Sin embargo, el año pasado pasó varios meses totalmente recluido. No se juntaba con nadie y no salía ni para ir al supermercado. Como vive con su padre, que tiene 60 años y es hipertenso, prefería no exponerlo a un potencial contagio. Sentía la necesidad de ver más gente, pero se resistió. “¿Y para que sirvió todo eso?”, pregunta en voz alta. “Para nada”, responde.
Que la variante delta le sea indiferente es también un síntoma de apatía, apunta la psicóloga clínica Gabriela Hernández. Por una parte, identifica la pérdida de la percepción de riesgo, “el vivir con una amenaza constante normaliza la situación, y por el cansancio emocional se pierde el apego a elementos como la salud”, explica. Por otro lado, menciona que Ignacio muestra una falta de empatía que se podría explicar por la falta de interacción social, “o sea, cuando ves a una persona sufriendo, hay algo en ti que hace que se active la empatía y es muy difícil que esto suceda en una pandemia”. Además, “la pandemia ha individualizado a las personas, los sentimientos colectivos fuertes fueron reemplazados por la supervivencia”, dice. Y, por último, cree que existe otro factor que se asemeja al no querer hacerse cargo de un otro, “ante un desgaste emocional, las personas deciden evitar los problemas de los otros, haciéndose los ciegos para no cargar con el peso de los demás”.
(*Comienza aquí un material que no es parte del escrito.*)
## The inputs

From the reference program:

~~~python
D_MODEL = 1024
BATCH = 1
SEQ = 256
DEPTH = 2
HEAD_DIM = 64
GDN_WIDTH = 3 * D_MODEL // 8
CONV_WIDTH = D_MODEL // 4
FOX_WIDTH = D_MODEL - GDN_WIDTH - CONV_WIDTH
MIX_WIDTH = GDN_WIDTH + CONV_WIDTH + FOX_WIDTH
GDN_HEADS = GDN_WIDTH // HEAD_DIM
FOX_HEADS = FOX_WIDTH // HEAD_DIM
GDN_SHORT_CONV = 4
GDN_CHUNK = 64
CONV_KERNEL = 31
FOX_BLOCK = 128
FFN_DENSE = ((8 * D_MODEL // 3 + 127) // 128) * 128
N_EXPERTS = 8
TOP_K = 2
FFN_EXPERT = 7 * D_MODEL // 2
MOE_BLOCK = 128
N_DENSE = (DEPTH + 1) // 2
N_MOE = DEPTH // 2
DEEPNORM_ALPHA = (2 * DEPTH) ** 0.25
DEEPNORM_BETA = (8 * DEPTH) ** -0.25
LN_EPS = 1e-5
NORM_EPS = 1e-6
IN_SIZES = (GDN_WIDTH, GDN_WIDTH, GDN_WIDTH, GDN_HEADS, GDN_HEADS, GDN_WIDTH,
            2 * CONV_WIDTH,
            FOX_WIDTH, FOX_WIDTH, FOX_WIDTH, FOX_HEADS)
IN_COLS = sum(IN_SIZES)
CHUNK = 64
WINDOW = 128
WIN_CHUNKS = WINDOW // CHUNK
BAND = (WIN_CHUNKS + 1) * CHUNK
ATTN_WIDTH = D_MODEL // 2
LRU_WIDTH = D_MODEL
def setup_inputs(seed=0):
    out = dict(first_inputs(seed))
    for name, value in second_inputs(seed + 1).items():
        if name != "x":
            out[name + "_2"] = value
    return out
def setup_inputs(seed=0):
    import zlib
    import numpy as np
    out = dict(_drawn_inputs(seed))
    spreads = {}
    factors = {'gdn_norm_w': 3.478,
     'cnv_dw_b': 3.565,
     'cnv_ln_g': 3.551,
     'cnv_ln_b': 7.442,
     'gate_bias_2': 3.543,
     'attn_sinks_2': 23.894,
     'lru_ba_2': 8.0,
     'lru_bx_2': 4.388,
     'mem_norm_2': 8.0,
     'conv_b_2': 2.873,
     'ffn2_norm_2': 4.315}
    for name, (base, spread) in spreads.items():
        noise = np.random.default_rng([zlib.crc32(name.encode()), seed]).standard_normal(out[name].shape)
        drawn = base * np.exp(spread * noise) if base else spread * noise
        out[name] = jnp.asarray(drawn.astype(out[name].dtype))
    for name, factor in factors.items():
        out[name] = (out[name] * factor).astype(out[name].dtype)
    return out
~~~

Ignacio entiende que su actuar está pésimo, pero le molesta que lo critiquen. Días atrás subió una fotografía a Instagram con amigos y recibió respuestas que lo increpaban por incumplir la ley. “Lo que hago es cosa mía”, respondió a uno de los mensajes.
El psiquiatra Rodrigo Correa asocia la apatía al concepto de anomia. Un término que el sociólogo francés Émile Durkheim define como una condición de ruptura de normas que se produce en cualquier situación, donde las leyes o normas del mundo que conocíamos se caen, se transgreden o se violentan debido a un suceso global no esperado.
Correa lo explica así: “Tiene que ver con que la mayoría de las personas nos conducimos en el mundo de acuerdo a los márgenes sociales que este mundo nos impone y lo que los demás esperan de nosotros. Entonces, yo no me paso, por decirlo así, una luz roja o un disco Pare, porque se supone que hay todo un constructo social detrás de esto. Esto que implica que eso no debiera hacerse. Sin embargo, uno ve que usualmente una persona que transita un lugar donde nadie lo va a ver, por ejemplo, sí se pasa el disco Pare”. Esto, aunque no justifica la falta, explica la transgresión a los límites que se consideraban correctos.
La hastía tiene que ver con la anomia, que se produce cuando las normas del mundo que conocemos se transgreden.
Rodrigo Correa, psiquiatra y director del Instituto de Psicofarmacología Aplicada
Emilia, la joven que se peleó con su familia en el cumpleaños de su abuela, desprecia a la gente como Ignacio. A su vez, él no tolera que personas como ella opinen de sus acciones. Los dos están cansados, hastiados de esta pandemia.